Work task: For the material below, return exactly the lines starting at the one holding "The version deadlocked." and ending at the one holding "line 571, in", counting both as part of the range.

Given data:
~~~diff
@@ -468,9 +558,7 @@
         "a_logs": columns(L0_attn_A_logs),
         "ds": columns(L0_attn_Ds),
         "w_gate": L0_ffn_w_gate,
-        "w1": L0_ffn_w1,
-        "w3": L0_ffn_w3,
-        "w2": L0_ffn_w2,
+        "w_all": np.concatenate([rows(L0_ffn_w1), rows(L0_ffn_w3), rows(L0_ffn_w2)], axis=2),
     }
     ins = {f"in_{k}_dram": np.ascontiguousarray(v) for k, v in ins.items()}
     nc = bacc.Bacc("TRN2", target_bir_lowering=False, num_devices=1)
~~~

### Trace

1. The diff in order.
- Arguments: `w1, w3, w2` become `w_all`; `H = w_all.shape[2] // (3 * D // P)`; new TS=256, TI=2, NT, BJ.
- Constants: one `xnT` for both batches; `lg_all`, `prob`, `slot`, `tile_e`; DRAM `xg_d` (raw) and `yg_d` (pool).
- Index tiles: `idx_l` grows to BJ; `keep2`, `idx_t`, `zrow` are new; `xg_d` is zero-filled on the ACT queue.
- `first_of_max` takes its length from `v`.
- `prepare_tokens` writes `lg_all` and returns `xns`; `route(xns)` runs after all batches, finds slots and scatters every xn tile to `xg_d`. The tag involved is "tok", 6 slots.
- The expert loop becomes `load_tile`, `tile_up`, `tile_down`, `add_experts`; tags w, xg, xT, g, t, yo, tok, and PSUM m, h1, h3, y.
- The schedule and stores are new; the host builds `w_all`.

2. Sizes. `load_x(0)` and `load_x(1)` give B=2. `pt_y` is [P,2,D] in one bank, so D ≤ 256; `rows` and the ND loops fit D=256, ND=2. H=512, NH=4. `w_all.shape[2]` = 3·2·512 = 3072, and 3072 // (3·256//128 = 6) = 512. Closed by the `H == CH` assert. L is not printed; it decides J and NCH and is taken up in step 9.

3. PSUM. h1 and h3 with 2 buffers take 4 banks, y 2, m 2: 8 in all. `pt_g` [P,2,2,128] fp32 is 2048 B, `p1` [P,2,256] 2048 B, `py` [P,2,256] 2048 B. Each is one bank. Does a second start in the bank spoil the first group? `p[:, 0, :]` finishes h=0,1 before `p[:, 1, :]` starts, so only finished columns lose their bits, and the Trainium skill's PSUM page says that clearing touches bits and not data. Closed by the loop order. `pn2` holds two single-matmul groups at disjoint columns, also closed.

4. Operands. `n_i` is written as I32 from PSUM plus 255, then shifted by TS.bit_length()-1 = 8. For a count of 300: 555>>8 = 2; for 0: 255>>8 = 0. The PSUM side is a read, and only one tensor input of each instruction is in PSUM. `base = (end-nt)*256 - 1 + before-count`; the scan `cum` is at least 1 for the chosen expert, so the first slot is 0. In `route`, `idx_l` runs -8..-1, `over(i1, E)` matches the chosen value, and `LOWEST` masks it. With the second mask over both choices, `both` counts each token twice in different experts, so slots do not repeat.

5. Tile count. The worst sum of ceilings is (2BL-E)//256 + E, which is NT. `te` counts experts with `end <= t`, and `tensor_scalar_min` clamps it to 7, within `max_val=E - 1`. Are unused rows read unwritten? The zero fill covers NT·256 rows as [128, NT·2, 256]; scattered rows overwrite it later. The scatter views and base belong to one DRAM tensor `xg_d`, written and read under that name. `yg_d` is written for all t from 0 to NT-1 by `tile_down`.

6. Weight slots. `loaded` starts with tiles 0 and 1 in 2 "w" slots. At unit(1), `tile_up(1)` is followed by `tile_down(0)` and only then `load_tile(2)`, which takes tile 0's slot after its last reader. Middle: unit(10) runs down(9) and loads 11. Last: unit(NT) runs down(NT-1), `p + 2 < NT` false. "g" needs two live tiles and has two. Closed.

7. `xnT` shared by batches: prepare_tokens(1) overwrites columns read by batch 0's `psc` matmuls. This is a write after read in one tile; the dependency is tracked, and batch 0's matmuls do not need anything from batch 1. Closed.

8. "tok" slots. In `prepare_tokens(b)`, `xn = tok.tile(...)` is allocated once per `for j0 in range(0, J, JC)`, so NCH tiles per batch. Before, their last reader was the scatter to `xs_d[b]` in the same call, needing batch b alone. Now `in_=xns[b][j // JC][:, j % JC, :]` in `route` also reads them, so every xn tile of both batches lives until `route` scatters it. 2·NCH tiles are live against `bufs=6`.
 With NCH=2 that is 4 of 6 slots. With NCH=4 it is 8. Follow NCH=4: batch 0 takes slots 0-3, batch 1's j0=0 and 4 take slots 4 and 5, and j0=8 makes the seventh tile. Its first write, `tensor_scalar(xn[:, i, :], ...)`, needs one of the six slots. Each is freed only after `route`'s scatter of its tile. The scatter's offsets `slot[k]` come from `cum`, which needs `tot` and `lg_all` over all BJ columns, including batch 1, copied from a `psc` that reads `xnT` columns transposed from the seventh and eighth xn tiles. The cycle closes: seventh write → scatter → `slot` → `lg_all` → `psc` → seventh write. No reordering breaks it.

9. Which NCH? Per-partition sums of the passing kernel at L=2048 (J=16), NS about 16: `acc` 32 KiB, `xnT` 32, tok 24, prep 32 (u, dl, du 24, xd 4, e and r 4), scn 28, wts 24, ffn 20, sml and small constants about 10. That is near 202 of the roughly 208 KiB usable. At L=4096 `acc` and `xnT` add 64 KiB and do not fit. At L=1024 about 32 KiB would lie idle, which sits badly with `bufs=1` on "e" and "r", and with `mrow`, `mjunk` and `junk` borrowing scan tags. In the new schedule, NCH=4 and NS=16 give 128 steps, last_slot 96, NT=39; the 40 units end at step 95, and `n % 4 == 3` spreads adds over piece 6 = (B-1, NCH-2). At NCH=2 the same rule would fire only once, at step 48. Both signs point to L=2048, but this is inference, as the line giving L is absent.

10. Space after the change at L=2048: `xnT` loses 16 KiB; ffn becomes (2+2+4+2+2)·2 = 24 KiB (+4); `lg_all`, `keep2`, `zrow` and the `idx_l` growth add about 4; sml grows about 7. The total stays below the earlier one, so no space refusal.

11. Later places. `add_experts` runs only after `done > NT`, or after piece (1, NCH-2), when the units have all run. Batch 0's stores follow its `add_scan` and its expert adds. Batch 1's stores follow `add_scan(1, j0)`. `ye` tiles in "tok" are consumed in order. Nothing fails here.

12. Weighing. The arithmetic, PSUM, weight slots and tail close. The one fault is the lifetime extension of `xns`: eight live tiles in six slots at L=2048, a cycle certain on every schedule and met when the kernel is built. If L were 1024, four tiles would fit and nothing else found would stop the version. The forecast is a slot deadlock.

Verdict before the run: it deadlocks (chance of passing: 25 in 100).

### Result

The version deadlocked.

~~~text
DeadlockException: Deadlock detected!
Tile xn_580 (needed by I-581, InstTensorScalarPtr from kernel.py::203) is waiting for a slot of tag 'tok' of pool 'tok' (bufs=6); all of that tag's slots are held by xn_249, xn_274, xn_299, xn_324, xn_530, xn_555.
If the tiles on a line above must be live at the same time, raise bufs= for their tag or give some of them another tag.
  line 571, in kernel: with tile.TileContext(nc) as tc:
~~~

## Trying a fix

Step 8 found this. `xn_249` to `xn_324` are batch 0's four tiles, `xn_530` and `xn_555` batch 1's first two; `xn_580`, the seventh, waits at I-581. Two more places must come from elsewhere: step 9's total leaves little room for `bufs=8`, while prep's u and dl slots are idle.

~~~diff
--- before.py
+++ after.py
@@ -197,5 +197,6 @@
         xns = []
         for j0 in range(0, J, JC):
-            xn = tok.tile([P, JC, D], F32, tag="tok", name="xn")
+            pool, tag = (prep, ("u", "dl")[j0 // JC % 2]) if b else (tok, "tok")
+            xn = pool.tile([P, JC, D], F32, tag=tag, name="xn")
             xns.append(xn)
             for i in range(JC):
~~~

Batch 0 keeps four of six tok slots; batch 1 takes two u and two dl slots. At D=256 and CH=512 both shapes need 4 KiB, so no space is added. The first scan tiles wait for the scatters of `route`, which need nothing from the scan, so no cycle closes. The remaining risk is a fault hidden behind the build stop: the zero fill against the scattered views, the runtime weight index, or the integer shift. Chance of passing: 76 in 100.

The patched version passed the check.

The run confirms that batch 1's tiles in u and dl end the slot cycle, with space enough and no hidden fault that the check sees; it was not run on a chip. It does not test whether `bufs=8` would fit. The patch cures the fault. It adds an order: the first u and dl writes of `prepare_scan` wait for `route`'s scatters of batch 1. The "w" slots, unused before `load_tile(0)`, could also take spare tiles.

Your solution:
The version deadlocked.

~~~text
DeadlockException: Deadlock detected!
Tile xn_580 (needed by I-581, InstTensorScalarPtr from kernel.py::203) is waiting for a slot of tag 'tok' of pool 'tok' (bufs=6); all of that tag's slots are held by xn_249, xn_274, xn_299, xn_324, xn_530, xn_555.
If the tiles on a line above must be live at the same time, raise bufs= for their tag or give some of them another tag.
  line 571, in kernel: with tile.TileContext(nc) as tc:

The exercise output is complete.